Но когда приходила весна и старик, оживая, распускал коричневые соки клейких почек, первым встречая южную теплинку, и корни его, проникшие в глубь земли, несли в мощный ствол живительные соки, - он как-то сразу весь наряжался в пахучую зелень. И шумел, шумел! Тихо, умиротворенно, этаким старческим мудрым гудом. Тогда его видели все, и он нужен был всем: и мужикам, что в знойные дни сиживали под его тенью, перетирая в мозолистых ладонях трудное житье-бытье, и случайным путникам, и ребятишкам. Всех он встречал прохладою и ласковым трепетом листвы. К нему летели пчелы, набирая на лапки тягучую смолку, чтобы потом залатать прорехи в своих ульях, мохнатые жирные шмели отсиживались в зной в его листве. Болтливые сороки устраивали на нем свои немудрящие гнезда. (По А. Черкасову.)

15. Море посылало на сушу пронзительную влажность. В холодных мокрых сумерках слонялись на набережной люди, собирались группками под фонарями, расходились, чтобы снова собраться на освещенном пятачке, посмотреть друг на друга, постоять, выкурить папиросу, взглянуть на темное море. Отаве не хотелось возвращаться к людям. Отдохнуть в уединении – единственное, чего он теперь желал. Поэтому, сразу же свернув в сторону, мимо знакомого старого платана, по вымощенной белыми плитками дорожке направился в молчаливую тьму. Странная пустота была у него в груди, в голове. Шел быстро, широкие белые плиты твердо стлались ему под ноги, сзади доносились обрывки людских разговоров, накатывался шум моря, но чем дальше он шел, тем большая и большая тишина залегала за плечами, слышно было лишь, как неторопливо где-то далеко еще дышало море да стучали по твердым плиткам каблуки его туфель.

Дорога поднималась в горы. Она ложилась на темную землю широкими витками, раздвигая в стороны кусты, деревья и даже дома. Это было типичное шоссе для машин, чтобы облегчить им подъем, но для пешеходов оно совсем не годилось. Вместо нормального движения вперед приходилось петлять по серпантинам туда и сюда, те же самые деревья, те же самые дома, те же самые уличные фонари обходить то снизу, то сверху, и если для машины из быстрого наслоения вот таких медленных витков в конечном счете все же получалось восходящее движение, то для людей, особенно в ночное время, это казалось бессмысленным блужданием в поисках неведомо чего. (По П. Загребельному.)

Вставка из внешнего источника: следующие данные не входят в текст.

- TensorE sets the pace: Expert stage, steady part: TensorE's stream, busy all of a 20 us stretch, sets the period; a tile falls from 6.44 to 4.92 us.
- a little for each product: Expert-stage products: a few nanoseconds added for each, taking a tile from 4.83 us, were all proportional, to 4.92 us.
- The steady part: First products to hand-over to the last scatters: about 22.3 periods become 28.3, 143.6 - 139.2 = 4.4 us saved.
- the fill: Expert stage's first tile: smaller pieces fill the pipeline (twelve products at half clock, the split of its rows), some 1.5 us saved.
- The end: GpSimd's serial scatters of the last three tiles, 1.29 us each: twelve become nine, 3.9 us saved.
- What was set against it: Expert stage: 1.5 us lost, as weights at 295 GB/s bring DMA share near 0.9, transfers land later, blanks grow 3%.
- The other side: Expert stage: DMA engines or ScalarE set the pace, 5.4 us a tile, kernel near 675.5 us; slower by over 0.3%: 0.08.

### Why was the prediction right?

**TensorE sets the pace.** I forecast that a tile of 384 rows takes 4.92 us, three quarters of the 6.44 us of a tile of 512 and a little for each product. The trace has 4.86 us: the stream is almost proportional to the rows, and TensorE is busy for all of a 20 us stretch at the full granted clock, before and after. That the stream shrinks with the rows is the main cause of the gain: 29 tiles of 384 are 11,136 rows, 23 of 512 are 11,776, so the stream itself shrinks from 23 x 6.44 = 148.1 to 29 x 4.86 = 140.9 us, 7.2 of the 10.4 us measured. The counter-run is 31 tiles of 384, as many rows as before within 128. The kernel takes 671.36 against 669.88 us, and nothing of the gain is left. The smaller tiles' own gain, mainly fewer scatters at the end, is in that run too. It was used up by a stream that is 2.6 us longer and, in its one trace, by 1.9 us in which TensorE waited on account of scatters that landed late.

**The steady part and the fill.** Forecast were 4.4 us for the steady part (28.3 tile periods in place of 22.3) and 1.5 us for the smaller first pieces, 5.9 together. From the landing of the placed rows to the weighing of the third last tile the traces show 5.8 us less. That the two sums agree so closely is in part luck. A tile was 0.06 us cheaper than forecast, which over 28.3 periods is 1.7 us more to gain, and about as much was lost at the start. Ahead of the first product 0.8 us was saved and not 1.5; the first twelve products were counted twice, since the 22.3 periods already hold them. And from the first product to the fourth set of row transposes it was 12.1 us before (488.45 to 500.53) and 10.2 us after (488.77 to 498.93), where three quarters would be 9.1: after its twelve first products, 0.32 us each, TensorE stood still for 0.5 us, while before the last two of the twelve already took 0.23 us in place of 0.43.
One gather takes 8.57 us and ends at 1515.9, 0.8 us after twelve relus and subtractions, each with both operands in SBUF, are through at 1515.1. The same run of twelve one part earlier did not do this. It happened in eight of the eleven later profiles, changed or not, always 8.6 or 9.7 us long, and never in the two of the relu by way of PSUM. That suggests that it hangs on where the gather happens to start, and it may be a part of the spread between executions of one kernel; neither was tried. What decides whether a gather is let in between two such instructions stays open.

16. Если девичье сердце затрепещет первою любовью в ранней молодости, чистую душу ее она возведет до блаженства. Счастьем, радостью она засияет, светлым, прекрасным вольный свет ей покажется: и солнце будто ярче горит, и цветы краше цветут, и вольные птички поют веселее, и все люди кажутся добрее и лучше. Бегать бы да беззаботно резвиться, а если бы крылья – лететь бы, лететь в синее небо, подняться б выше облака ходячего, выше тучи гремучей, к солнышку красному, к месяцу ясному, к частым звездочкам рассыпчатым.

Иного рода бывает любовь... Проведет женщина молодые годы в напрасных ожиданиях, сердце у нее очерствеет, и станут ему недоступны чувства блаженства первой любви. Если ж она полюбит в ту пору такого человека, что хоть на два либо на три года моложе нее, тогда любовь для нее не радость сердечная, вместо любви жгучий пламень по телу тогда разливается. Ум засыпает, думы туманом кроются, на очи ровно завеса спускается, вся жизнь замирает, остается живым одно обуянное пылом страстности сердце. Сердцем той женщине видится, сердцем ей слышится, постылет ей вольный свет, ни на что б она, кроме милого, не смотрела, ничего бы она, кроме любовных его речей, не слыхала. Со всякою страстью душевная скорбь неразлучна. И такую страсть, такую скорбь познала Марья Гавриловна, полюбив Алексея.

Не дай ей Бог познать третью любовь. Бывает, что женщина на переходе от зрелого возраста к старости полюбит молодого. Тогда закипает в ней страсть безумная, нет на свете ничего мучительней, ничего неистовей страсти той. Не сердечная тоска идет с ней об руку, а лютая ненависть, черная злоба ко всему на свете, особливо к красивым и молодым женщинам. Говорят, первая любовь от Бога, другая – от людей, а третья – от того ангела, что с рожками да с хвостиком пишут. (По П. И. Мельникову-Печерскому.)